Raw data —
• • • • •

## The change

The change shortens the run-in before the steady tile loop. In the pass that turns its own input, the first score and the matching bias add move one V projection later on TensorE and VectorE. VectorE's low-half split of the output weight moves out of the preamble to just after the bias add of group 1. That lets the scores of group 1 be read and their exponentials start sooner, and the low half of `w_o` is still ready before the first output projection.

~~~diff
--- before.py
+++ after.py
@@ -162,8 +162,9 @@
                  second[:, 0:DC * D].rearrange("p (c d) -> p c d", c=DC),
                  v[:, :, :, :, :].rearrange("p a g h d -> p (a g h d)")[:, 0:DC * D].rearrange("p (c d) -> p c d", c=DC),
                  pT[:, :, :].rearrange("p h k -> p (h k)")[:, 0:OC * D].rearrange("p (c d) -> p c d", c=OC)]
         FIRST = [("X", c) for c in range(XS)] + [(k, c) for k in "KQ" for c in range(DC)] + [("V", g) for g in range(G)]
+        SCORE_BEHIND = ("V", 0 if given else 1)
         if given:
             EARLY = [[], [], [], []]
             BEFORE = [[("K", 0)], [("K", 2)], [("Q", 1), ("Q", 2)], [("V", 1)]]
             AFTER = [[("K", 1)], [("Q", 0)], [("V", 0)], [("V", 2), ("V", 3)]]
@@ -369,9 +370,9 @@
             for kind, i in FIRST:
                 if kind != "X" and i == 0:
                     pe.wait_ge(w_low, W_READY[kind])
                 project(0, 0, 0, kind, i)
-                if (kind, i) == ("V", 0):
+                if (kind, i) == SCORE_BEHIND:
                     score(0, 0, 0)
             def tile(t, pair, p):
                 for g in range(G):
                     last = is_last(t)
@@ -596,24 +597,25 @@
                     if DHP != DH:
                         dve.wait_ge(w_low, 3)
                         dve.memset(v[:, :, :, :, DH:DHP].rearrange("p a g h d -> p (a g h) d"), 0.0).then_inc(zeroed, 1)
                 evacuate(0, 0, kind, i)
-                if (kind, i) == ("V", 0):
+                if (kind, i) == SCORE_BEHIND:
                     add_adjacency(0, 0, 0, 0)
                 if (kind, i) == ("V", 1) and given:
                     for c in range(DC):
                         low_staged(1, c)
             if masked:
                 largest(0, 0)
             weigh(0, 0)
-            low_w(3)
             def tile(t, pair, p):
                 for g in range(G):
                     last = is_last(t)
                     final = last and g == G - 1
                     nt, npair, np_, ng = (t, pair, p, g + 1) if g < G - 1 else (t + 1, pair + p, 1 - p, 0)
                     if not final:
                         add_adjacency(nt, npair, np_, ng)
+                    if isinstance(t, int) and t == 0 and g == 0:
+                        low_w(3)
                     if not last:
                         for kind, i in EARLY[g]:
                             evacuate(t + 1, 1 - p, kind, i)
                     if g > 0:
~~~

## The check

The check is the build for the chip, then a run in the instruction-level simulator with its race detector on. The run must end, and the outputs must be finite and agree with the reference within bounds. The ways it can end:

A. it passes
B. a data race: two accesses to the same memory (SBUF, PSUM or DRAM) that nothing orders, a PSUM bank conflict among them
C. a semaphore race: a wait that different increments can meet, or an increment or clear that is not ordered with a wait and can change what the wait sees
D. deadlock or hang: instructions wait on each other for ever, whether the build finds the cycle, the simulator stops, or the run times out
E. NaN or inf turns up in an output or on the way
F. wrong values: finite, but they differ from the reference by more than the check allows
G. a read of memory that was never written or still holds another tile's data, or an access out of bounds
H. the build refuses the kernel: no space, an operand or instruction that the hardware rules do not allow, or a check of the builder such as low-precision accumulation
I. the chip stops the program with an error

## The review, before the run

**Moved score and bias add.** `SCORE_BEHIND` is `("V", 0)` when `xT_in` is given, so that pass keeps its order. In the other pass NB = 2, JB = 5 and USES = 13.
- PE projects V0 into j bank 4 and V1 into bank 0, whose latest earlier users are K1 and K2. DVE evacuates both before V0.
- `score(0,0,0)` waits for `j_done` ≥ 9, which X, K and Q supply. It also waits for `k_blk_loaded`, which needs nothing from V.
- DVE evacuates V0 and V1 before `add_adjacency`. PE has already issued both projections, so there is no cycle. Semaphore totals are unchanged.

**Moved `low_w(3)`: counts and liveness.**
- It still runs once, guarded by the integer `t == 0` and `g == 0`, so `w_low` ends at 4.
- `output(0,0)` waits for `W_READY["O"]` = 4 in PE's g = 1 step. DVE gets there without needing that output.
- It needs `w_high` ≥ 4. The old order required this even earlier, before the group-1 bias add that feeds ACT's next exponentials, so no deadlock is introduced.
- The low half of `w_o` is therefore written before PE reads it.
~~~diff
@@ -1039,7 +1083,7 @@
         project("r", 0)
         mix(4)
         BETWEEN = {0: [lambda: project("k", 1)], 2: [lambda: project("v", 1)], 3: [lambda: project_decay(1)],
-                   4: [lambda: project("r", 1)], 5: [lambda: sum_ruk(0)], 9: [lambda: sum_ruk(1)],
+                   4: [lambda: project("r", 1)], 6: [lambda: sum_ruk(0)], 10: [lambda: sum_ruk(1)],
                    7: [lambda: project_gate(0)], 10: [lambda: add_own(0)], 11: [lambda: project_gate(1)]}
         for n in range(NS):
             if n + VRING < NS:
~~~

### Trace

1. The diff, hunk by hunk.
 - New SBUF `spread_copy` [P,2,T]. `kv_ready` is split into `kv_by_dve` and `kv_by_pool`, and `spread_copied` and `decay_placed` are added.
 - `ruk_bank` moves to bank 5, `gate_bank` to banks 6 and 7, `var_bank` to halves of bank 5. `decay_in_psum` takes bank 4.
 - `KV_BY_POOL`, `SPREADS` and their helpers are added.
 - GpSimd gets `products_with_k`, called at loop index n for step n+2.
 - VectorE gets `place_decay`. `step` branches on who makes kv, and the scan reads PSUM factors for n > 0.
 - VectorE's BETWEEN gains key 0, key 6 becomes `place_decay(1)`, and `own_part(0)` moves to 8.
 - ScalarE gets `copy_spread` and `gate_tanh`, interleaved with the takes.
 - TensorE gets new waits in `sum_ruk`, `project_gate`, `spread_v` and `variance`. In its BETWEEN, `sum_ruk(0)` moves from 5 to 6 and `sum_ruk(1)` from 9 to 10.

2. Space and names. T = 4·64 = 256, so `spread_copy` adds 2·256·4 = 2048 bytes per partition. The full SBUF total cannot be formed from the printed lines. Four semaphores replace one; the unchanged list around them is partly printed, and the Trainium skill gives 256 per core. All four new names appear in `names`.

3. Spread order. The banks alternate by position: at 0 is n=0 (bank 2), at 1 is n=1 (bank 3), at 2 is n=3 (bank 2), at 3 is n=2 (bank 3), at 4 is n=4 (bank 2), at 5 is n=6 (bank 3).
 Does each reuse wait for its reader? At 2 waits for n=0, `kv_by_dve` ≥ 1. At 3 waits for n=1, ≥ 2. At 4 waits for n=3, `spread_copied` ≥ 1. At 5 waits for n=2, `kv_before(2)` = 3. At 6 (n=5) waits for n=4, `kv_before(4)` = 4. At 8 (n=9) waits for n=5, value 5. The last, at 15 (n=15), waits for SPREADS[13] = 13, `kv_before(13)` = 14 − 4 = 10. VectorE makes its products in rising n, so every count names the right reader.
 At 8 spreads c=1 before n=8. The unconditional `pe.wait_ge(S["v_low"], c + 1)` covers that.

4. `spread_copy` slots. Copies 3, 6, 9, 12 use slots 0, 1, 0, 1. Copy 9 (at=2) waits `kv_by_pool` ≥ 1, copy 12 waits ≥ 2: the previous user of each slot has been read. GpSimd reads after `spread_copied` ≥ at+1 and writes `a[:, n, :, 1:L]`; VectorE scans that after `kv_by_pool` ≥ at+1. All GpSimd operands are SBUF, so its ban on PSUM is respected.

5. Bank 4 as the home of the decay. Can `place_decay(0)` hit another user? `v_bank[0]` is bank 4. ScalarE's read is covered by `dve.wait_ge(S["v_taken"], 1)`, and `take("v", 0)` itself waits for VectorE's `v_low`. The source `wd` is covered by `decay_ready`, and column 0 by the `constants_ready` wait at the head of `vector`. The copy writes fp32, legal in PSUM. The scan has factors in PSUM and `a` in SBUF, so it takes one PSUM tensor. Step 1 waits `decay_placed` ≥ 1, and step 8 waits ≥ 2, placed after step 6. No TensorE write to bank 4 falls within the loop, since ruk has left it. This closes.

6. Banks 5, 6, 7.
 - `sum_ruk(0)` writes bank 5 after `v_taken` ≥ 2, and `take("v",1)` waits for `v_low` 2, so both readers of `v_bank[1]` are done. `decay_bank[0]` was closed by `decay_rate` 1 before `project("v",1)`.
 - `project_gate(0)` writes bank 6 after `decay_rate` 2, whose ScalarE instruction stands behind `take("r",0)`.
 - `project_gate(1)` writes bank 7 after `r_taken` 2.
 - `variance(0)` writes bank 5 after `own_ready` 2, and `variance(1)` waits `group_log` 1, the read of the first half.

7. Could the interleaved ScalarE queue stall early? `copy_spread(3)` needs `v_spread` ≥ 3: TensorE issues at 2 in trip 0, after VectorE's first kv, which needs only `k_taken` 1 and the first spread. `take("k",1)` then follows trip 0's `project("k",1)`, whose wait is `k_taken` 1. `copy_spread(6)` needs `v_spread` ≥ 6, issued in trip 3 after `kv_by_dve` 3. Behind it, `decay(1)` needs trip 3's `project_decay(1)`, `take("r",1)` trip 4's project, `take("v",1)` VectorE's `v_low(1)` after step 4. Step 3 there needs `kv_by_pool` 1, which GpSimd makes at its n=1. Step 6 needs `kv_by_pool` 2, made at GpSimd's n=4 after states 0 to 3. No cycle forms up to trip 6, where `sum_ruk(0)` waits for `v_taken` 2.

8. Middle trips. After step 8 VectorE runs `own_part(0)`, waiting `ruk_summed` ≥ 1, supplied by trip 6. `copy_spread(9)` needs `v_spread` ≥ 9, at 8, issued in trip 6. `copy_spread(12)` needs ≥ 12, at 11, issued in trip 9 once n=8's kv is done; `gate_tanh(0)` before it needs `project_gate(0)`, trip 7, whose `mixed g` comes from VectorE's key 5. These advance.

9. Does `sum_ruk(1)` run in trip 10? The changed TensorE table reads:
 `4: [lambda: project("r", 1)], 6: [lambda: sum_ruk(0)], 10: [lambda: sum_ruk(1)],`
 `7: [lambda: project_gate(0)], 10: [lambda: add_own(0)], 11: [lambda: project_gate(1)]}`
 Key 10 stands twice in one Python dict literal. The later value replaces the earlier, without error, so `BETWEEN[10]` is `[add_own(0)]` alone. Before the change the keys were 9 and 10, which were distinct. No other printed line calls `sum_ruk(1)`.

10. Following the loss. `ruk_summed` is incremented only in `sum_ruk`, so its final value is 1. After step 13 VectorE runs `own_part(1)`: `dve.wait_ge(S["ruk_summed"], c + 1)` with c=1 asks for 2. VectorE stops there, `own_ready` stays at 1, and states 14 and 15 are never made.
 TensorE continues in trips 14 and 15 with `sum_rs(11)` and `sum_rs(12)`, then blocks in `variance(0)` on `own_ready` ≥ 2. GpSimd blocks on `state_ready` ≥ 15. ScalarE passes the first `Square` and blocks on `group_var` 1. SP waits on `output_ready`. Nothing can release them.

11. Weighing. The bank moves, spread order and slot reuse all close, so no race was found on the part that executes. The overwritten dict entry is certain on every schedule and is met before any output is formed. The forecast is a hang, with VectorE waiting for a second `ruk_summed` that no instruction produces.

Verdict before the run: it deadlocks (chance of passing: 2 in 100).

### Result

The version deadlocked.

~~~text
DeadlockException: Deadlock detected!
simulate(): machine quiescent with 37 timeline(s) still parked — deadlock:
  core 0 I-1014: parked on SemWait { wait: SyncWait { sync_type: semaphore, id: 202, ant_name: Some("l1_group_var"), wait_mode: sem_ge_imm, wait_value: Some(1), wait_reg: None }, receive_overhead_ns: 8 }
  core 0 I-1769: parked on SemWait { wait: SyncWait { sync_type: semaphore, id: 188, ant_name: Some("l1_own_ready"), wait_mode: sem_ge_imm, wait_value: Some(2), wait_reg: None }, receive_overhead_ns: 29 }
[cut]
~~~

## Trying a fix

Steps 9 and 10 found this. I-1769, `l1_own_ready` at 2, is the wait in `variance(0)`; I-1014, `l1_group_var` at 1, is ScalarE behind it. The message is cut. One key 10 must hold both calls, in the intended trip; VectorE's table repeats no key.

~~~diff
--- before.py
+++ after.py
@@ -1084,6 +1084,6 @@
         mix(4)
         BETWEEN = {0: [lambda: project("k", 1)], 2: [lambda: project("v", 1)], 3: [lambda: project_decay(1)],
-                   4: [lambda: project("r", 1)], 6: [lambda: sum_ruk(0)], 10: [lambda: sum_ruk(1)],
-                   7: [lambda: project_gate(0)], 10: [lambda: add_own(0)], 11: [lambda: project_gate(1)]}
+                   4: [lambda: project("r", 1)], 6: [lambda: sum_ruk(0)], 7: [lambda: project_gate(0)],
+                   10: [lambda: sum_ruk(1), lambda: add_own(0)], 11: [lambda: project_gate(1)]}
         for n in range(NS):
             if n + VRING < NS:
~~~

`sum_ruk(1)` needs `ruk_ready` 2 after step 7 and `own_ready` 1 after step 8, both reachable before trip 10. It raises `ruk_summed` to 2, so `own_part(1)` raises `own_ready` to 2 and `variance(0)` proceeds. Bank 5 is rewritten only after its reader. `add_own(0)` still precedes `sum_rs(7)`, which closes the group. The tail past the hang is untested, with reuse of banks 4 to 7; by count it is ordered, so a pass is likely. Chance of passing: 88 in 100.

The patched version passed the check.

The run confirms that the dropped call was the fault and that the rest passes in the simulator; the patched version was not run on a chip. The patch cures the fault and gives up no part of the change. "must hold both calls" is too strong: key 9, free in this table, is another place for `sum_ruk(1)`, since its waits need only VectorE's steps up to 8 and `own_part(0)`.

• • • • •

Assignment — What number of lines in the data contain the word "Some"? Give the number and nothing else.

Exercise answer — 2